I watched Rich do that a couple more times, and after one grouper too many he had to rerig.  Course I had a blank going and opted to hole jump his spot.  When I tossed in I had a whole lotta nothing going on.  I cast again , but this time I had a very subtle hit.  "Hey Rich check this out."  The rod was bouncing down about 4", so it was a bit to much for a threadfin to pull. "Whatcha think that is?  That's the weirdest bite. "  This went on for about 5-6 pops and I just kept thinking - whatever it is I'm going to land it.  I pulled just a touch up and then thwack - the subtle hit wasn't subtle any more.  The rod was arced over and as  drag started to peel, I grabbed the spool.  No way was I going to get hung up on rocks.  I yanked for all I was worth and then the rod just went limp.  I figured I was cut, but my hook came back and the line was fine. Hmmmm...whatever was thumping my bait just became lunch for something.  Reminded me of the Star Trek scene where Kirk was being chased...but I digress.
 
With the tide switching we decided to go get some more bait and sabiki'ed them up again in short order.
 
We found another "bunk" we felt comfortable in and set up again.  More of the same, pitch and wait, pitch and wait.  I opted to throw a third line out with a baitbuster under a cork - I put it waaaaaaayyyy out there so it wouldn't be in the way of our threadfins.  I figure more lines , more likelyhood of catching.  More of nothing happening...but such is early season bridge poon fishing.
 
The drama of waiting was cut with some antics.  I tried my poon dance, and switched hats.  Feeling the call of mother nature I opted to wiz in the bucket and not let them poon know that "man was near".  I figured if deer hunters don't give away their location, neither would I.  Yes...we were getting a bit desperate.  
 
20 more minutes went by and I figured this bucket of piss was just going to get in the way if we got on, so I dumped it over board.  60 seconds later Rich hollers over "Poon.  100 feet right in the eddie." 
 
5 more minutes go by and we're seeing some happy poon, and were switching out baits, but no action.  Only one thing left to do...go with the rally cap - invert the visor and wear it backwards.  "Rich I'm going with the rally cap and some more poon dancing.  Gotta get some good ju-ju going here." 
 
Rich cracked up...the poon dance is  a dance you might see after midnight at a frat party or at a Miley Cyrus concert (or so I've been told, because I've never partaken in such debauchery).  The rally cap just accentuated the effect.  Surely now the poon gods would smile upon us - especially after on the way back home the previous week we retrieved 4 wayward platic bottles from the bay.
 
Couple minutes later I tell Rich, "I sure hope that doesn't work, because I'll have to be peeing and dancing a lot."  Rich came up with the "good" idea of making scented lures if it works.  We'll call them "Piss Off!! or Pish on!" - yes this is what grown men do when awaiting Poonage.  Strange conversations arise...
 
Just them my thread did the proverbial "freak out" and next thing you know a solid thwack was arching my rod over.  The high visibility yellow 50# powerpro  was somewhat easy to see, but the situation did not look good.

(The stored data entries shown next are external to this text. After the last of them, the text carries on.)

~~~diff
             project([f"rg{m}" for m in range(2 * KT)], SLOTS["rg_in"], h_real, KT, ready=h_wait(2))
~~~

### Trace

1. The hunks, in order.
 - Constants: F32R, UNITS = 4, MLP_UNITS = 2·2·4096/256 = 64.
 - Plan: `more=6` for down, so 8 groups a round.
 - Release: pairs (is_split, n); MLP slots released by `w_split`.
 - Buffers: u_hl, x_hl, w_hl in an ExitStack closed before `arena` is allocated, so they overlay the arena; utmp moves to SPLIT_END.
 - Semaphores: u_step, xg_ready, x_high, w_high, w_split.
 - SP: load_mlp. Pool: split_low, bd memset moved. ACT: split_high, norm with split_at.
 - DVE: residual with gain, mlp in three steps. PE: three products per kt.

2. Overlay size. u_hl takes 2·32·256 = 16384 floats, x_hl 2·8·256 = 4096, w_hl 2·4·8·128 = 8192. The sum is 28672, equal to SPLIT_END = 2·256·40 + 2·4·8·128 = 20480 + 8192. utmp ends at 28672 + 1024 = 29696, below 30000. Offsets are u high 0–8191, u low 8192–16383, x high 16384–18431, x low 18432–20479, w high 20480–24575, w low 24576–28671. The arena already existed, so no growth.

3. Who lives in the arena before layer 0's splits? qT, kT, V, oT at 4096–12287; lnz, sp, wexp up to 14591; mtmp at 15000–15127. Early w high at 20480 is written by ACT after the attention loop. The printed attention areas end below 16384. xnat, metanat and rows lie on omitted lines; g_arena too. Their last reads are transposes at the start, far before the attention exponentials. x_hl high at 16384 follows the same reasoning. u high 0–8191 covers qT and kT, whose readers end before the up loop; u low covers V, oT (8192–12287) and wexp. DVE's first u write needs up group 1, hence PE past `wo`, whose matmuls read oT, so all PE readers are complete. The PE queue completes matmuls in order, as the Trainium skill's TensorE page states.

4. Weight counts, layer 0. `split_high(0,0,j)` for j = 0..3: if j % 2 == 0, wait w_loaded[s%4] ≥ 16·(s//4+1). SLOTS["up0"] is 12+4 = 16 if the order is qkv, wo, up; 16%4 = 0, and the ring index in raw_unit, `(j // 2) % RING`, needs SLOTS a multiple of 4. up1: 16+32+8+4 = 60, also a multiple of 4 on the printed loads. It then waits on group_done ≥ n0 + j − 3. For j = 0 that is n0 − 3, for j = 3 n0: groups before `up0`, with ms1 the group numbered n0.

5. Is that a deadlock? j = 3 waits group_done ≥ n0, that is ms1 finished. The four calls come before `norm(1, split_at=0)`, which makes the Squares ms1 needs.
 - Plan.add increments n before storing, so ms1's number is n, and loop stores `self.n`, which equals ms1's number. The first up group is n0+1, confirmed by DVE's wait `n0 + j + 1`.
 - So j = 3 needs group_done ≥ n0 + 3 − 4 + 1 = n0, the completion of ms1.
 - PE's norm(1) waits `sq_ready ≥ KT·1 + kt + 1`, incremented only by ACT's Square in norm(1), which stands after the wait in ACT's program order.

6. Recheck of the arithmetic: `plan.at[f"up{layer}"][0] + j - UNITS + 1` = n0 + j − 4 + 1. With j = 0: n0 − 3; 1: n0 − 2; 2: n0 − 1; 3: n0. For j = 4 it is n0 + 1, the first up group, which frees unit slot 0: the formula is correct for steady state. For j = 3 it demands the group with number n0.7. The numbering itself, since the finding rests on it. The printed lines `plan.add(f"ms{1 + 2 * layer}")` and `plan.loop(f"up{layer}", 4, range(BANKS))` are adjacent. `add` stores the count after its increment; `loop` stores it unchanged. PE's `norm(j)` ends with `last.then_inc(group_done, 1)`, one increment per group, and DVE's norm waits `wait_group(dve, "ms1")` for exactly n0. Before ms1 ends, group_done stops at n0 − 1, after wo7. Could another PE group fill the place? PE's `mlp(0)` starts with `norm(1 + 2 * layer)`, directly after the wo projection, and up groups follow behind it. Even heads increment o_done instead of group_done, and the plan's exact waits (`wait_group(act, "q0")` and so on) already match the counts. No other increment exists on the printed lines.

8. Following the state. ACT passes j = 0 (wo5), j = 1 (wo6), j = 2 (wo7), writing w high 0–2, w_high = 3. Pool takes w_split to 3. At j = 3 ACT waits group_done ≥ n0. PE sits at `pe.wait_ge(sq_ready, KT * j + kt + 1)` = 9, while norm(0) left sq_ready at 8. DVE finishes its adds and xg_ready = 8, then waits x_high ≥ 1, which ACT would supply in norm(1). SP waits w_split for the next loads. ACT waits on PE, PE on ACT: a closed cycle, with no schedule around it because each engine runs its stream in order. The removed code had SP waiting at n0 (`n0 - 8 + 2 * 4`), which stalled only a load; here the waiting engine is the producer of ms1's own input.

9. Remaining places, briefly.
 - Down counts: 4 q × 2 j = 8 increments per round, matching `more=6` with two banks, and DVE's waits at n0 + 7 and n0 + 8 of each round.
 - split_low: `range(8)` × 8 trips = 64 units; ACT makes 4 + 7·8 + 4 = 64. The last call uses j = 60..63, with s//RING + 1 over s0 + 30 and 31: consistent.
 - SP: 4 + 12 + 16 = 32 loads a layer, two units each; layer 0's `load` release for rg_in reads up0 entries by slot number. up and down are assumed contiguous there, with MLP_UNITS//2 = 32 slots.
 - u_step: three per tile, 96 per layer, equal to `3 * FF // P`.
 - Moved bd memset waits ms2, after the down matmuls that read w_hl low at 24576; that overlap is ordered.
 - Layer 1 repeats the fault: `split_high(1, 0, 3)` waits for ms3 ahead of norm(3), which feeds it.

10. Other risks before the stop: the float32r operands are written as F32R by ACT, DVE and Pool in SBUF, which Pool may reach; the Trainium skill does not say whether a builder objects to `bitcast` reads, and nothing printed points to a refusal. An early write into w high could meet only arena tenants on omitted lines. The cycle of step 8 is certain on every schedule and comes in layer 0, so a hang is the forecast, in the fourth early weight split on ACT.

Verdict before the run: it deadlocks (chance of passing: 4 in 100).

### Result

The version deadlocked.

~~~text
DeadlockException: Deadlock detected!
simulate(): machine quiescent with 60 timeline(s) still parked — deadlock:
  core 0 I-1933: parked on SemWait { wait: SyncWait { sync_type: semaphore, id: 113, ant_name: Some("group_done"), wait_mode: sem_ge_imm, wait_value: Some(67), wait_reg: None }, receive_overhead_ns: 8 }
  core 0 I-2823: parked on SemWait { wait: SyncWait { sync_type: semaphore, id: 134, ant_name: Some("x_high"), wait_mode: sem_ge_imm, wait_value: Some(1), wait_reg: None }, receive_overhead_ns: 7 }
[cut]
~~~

Rich was cranking on his rod for all he was worth to get his bait onboard when he saw what I saw.  "Oh man...looks like he's going to go in between the pillars."  Course with the aforementioned bait buster still waaaaaaayyyy out there the situation looked dim for our heroes.  "Rich we gotta go!!"  Rich was cranking like hell on the bait buster now.  "Going to free spool him Rich."  However, at the last minute I opted to really loosen drag and hope for the best.  "Rich we gotta go NOW!!!!"  With the drag loosened drag was really screaming off now.   By Now Rich had started the boat, and had thrown the buoy.  We started backing down when I saw that the poon had headed towards the open ocean.  I tried to feather the drag, but it was screaming out so fast that my fingers got burned.

By now I was on the bow, and the situation was looking better.  I looked at  the spool and finally saw my competitor - a loooooooong way out there.  I'll go with 200-250 yards out.  With no backing on the Cabo 60 I believe I have about 400 yards of Powerpro, but boy did that spool look small.  "Rich we gotta chase this fish now - give me some gas."  Drag a bit more firmly applied, and speeding up we managed to get some line back on the reel.  

Several strong runs later, I applied some heat and Rich managed to get a pic with the rally cap employed.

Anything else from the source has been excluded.